*EXERCISE DIRECTIONS*: Below this sentence is a listing; return exactly its lines from the one with "None, None, None)" to the one with "banks[TCEN][:, 0:NC], ACT.Square).then_inc(s_sq2, 1)", both kept, and nothing more.

= = = =

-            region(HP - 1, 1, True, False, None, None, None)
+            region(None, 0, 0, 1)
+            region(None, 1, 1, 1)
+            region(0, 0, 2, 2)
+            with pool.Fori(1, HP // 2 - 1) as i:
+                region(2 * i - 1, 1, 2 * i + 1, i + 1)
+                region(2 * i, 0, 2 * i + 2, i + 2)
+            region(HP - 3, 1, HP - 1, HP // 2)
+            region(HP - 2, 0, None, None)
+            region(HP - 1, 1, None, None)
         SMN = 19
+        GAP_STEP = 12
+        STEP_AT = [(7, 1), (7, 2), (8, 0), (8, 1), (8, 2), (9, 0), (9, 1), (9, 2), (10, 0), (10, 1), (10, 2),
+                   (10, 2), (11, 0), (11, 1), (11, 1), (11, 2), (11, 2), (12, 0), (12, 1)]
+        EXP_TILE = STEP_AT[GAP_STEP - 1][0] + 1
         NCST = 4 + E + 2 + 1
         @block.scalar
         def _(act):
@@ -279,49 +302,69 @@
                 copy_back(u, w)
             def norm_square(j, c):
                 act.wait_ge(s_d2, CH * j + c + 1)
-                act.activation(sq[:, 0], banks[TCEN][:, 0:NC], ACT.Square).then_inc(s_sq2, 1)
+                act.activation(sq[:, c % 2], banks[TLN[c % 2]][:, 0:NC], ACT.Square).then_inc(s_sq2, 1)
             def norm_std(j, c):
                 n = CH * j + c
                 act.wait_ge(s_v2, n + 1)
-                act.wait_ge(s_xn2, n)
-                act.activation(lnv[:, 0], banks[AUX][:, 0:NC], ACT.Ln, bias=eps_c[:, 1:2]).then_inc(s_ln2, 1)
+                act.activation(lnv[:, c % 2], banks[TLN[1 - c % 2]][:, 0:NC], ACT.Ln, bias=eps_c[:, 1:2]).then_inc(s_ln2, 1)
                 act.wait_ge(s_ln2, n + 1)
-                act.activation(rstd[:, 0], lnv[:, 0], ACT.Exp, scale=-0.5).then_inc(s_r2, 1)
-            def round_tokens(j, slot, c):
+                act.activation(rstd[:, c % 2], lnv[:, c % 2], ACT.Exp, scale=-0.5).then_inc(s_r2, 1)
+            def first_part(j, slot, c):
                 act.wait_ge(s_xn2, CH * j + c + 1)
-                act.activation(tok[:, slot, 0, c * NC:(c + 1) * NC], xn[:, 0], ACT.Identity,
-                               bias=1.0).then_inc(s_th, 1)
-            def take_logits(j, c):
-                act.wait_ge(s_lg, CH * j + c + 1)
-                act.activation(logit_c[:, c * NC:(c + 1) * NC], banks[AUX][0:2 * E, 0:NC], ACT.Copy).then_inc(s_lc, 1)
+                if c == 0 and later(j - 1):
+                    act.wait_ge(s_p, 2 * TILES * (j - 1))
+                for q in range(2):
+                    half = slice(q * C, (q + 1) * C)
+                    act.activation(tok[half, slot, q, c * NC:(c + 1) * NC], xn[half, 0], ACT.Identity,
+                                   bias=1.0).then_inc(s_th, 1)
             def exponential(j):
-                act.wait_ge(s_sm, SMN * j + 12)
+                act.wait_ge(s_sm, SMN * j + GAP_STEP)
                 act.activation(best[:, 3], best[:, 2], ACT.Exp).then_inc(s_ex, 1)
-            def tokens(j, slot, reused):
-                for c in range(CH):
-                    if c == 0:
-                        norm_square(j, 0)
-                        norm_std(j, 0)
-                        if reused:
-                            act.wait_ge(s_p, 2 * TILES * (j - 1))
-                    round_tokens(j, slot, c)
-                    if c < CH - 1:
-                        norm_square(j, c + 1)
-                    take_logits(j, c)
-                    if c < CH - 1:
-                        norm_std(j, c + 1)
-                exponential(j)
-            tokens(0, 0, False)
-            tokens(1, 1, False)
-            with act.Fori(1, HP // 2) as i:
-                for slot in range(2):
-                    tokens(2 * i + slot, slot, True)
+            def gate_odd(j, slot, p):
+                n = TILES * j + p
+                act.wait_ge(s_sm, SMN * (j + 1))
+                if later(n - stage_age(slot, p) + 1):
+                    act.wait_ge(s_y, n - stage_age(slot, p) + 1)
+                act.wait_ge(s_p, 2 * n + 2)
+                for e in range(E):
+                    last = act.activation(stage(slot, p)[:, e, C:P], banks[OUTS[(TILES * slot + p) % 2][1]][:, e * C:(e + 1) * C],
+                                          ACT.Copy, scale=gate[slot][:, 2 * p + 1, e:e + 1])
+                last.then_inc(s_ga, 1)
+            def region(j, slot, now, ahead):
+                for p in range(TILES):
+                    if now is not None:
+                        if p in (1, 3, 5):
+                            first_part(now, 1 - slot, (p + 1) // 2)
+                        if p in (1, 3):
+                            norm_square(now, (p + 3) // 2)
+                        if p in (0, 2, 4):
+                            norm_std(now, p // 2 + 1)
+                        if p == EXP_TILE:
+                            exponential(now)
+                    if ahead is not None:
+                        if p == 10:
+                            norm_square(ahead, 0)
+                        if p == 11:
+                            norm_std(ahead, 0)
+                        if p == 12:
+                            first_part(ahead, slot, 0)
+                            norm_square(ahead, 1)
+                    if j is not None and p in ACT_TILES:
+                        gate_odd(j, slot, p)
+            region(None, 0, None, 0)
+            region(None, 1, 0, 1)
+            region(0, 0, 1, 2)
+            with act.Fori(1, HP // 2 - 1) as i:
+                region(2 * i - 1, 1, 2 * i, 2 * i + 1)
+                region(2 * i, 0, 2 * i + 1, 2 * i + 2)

= = = =

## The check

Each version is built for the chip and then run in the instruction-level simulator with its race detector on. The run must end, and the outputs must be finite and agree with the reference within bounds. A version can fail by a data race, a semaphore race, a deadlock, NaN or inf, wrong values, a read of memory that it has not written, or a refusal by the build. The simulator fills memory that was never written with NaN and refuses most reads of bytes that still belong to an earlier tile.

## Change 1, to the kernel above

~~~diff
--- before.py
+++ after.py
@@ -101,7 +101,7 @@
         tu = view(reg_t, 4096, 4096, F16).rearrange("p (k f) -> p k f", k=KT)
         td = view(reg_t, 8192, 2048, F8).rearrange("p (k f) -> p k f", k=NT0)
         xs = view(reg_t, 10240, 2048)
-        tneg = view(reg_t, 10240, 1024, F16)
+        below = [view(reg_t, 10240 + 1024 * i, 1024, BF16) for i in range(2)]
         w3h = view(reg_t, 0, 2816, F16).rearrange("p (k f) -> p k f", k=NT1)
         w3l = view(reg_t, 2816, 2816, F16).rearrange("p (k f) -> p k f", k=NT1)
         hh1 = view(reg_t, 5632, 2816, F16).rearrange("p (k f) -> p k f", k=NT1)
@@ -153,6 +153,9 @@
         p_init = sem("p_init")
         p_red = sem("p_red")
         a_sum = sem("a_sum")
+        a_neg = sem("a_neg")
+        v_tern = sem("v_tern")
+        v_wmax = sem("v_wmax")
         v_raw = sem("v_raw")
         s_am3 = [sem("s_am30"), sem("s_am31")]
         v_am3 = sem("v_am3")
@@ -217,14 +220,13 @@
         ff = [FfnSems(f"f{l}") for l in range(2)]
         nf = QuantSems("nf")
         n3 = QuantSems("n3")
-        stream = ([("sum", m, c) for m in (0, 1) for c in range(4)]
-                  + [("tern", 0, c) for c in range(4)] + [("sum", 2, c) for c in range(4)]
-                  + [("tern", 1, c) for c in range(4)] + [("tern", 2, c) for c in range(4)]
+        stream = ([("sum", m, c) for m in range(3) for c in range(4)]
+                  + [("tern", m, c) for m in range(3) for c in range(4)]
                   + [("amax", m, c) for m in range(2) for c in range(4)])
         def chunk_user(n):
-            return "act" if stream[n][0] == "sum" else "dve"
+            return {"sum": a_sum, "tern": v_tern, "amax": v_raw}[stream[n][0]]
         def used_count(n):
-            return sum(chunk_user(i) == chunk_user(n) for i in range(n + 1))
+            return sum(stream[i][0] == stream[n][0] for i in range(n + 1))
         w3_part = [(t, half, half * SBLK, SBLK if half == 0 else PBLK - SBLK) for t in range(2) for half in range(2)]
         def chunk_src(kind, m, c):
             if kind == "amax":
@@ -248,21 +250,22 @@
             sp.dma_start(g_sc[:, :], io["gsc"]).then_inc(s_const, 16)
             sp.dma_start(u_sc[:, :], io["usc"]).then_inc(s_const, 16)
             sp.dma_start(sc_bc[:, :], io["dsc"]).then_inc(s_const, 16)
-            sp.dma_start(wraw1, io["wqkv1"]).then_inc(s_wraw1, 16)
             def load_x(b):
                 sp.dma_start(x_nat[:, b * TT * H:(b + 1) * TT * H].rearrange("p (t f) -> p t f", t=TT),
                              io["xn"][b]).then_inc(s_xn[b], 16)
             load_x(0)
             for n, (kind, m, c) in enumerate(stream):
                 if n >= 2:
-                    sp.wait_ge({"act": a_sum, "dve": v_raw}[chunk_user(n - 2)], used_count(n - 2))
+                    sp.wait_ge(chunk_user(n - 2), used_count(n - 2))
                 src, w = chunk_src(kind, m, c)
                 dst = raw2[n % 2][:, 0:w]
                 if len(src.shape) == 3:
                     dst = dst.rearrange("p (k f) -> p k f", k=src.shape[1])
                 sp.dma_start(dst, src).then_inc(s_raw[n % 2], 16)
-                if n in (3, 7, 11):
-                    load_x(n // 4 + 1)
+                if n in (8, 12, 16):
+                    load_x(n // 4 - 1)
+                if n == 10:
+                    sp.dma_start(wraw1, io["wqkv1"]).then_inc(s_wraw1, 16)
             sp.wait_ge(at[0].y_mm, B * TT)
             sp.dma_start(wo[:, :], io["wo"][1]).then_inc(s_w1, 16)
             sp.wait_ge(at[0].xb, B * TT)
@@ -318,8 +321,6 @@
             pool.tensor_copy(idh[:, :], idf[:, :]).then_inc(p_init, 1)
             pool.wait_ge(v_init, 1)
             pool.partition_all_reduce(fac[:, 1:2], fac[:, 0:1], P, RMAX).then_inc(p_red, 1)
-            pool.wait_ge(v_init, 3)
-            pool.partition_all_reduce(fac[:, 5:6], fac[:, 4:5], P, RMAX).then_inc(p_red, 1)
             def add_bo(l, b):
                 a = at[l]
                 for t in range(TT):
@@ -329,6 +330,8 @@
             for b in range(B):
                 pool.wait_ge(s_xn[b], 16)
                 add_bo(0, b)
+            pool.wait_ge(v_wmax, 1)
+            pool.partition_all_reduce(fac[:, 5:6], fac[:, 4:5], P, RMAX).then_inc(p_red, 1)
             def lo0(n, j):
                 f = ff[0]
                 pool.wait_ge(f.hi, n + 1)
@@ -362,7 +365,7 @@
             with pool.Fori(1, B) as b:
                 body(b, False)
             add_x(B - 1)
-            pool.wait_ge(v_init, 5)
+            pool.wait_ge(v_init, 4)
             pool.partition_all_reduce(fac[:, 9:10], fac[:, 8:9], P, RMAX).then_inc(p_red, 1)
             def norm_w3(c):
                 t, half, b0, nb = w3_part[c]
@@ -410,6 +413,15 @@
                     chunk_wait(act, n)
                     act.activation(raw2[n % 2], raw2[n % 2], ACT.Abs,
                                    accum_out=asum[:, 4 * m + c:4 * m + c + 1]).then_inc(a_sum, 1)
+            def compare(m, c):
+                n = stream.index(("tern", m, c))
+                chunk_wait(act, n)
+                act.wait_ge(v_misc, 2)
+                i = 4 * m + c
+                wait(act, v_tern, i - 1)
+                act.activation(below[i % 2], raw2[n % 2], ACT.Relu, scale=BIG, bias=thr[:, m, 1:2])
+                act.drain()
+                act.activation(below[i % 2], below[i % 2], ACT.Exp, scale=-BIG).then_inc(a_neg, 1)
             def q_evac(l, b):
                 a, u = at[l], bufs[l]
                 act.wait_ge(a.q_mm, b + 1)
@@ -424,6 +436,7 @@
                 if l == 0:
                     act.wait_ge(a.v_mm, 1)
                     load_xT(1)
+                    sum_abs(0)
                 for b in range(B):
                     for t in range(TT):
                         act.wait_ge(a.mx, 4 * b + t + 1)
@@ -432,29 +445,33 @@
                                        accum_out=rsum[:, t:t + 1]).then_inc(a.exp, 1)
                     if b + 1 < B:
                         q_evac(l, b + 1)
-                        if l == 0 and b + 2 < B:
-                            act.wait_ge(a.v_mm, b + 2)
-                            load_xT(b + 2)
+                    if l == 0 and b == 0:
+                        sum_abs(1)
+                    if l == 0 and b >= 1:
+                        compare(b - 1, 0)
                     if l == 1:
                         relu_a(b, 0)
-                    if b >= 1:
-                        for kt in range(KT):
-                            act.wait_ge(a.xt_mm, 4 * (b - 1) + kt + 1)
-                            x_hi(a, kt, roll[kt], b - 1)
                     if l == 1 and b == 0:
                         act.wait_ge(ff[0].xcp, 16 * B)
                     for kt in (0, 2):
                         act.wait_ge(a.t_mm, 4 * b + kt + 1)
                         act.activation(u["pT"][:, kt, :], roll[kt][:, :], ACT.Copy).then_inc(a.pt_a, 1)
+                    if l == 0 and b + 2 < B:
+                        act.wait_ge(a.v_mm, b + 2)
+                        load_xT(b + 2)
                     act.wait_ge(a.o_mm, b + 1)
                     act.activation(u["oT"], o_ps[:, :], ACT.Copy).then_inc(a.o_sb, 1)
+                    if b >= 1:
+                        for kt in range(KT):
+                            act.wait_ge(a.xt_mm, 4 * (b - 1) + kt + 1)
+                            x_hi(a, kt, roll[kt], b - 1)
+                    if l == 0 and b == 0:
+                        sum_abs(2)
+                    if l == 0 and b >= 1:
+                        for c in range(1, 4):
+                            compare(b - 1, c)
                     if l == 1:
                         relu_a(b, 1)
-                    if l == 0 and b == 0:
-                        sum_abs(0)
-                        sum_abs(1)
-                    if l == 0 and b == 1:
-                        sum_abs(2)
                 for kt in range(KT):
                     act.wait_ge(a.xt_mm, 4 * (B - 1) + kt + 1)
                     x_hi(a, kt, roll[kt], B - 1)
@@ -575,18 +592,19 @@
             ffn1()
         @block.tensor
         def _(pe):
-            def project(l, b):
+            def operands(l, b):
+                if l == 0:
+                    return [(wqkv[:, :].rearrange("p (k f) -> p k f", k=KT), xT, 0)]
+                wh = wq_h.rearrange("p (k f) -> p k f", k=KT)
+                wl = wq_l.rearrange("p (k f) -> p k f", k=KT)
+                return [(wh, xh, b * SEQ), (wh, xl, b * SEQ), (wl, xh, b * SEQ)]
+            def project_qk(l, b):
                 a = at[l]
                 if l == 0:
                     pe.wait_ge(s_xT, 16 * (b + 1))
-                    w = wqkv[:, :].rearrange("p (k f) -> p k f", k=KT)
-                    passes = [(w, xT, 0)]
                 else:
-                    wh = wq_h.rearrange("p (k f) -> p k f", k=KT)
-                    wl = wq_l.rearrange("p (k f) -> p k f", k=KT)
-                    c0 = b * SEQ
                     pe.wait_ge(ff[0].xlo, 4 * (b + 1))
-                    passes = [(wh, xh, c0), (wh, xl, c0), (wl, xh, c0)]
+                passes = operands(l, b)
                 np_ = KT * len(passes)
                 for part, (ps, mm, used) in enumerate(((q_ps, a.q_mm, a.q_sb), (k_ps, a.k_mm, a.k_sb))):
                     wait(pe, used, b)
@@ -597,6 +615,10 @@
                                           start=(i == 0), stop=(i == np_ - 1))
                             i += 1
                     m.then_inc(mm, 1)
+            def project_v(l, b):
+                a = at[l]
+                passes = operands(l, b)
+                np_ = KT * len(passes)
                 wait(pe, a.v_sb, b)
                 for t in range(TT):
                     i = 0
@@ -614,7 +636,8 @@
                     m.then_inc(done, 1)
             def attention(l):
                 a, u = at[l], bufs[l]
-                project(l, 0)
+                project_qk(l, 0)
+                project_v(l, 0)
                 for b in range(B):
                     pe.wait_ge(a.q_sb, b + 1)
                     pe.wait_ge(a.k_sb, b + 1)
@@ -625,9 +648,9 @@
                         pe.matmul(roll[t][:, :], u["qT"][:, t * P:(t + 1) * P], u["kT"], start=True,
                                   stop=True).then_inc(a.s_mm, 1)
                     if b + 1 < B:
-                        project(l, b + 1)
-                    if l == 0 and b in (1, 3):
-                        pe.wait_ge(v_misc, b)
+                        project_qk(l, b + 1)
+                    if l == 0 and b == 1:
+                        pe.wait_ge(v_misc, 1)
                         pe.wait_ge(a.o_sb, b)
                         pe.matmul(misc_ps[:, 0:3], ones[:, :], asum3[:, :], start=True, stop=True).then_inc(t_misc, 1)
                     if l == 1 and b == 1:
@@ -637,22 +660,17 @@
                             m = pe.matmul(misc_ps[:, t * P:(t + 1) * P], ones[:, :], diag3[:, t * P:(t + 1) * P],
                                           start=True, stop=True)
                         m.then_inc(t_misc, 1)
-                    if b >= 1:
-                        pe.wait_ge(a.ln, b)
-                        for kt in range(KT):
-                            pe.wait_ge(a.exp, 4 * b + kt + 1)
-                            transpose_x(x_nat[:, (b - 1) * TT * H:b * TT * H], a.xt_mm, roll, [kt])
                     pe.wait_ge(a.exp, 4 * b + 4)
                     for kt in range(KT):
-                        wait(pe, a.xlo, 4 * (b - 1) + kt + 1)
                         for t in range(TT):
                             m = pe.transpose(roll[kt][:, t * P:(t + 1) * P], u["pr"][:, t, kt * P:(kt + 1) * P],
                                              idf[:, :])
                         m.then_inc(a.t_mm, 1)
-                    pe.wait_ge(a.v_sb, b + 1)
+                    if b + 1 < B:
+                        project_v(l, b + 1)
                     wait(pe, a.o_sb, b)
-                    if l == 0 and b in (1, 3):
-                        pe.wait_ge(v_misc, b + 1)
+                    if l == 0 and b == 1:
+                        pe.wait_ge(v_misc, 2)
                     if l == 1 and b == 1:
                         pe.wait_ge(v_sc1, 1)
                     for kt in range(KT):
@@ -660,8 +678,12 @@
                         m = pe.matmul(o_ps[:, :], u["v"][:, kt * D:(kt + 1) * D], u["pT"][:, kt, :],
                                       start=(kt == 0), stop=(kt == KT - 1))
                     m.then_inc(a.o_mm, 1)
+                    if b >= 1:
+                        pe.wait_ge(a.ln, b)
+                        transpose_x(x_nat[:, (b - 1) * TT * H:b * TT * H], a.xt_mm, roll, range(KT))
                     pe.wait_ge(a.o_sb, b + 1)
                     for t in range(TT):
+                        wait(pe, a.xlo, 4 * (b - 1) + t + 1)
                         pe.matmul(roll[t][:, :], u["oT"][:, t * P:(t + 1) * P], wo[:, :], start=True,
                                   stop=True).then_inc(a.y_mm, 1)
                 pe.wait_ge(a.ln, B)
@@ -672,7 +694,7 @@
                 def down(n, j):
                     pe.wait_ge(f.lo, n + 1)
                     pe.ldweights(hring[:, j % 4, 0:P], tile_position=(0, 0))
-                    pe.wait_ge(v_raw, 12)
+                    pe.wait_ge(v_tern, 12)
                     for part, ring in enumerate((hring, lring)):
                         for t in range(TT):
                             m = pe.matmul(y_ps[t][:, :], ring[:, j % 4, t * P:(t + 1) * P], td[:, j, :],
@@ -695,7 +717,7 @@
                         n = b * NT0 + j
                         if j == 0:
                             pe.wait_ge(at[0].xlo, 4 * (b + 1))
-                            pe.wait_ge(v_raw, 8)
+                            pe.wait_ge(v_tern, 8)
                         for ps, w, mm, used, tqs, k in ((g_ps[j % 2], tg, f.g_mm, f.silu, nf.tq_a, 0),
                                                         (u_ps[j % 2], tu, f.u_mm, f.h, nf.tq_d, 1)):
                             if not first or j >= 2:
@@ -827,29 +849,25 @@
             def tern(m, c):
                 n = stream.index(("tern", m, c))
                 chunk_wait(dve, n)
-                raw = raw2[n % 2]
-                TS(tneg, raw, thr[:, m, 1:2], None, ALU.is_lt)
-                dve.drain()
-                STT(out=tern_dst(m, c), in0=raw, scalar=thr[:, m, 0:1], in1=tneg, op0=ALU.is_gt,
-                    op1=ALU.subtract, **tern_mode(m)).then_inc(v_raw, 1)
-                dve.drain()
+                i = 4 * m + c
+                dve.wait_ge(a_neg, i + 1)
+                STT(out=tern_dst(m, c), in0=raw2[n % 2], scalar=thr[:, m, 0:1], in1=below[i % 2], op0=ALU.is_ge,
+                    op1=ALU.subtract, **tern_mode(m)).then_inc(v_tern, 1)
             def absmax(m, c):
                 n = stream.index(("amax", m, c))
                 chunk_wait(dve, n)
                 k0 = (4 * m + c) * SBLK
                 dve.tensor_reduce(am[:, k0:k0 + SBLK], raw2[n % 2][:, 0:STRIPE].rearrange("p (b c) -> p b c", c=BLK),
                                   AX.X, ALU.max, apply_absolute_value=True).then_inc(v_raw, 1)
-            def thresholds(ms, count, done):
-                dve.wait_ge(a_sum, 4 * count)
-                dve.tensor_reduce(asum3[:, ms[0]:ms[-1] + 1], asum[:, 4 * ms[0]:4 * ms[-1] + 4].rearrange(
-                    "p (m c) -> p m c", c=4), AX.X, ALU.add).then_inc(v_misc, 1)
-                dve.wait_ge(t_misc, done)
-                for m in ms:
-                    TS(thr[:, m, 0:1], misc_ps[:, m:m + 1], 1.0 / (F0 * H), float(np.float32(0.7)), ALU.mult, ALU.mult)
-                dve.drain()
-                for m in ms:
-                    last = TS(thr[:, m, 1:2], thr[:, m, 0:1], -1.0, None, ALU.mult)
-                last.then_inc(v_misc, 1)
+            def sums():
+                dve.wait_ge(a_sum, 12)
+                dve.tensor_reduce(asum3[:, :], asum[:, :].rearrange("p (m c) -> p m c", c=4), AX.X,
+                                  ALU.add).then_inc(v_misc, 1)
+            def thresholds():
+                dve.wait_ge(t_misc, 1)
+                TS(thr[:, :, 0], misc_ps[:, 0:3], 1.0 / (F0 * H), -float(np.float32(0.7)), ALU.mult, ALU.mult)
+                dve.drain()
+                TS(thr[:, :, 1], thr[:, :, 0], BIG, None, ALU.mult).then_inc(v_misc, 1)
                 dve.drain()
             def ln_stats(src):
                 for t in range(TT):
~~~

= = = =

*EXERCISE SOLUTION*:
-            region(HP - 1, 1, True, False, None, None, None)
+            region(None, 0, 0, 1)
+            region(None, 1, 1, 1)
+            region(0, 0, 2, 2)
+            with pool.Fori(1, HP // 2 - 1) as i:
+                region(2 * i - 1, 1, 2 * i + 1, i + 1)
+                region(2 * i, 0, 2 * i + 2, i + 2)
+            region(HP - 3, 1, HP - 1, HP // 2)
+            region(HP - 2, 0, None, None)
+            region(HP - 1, 1, None, None)
         SMN = 19
+        GAP_STEP = 12
+        STEP_AT = [(7, 1), (7, 2), (8, 0), (8, 1), (8, 2), (9, 0), (9, 1), (9, 2), (10, 0), (10, 1), (10, 2),
+                   (10, 2), (11, 0), (11, 1), (11, 1), (11, 2), (11, 2), (12, 0), (12, 1)]
+        EXP_TILE = STEP_AT[GAP_STEP - 1][0] + 1
         NCST = 4 + E + 2 + 1
         @block.scalar
         def _(act):
@@ -279,49 +302,69 @@
                 copy_back(u, w)
             def norm_square(j, c):
                 act.wait_ge(s_d2, CH * j + c + 1)
-                act.activation(sq[:, 0], banks[TCEN][:, 0:NC], ACT.Square).then_inc(s_sq2, 1)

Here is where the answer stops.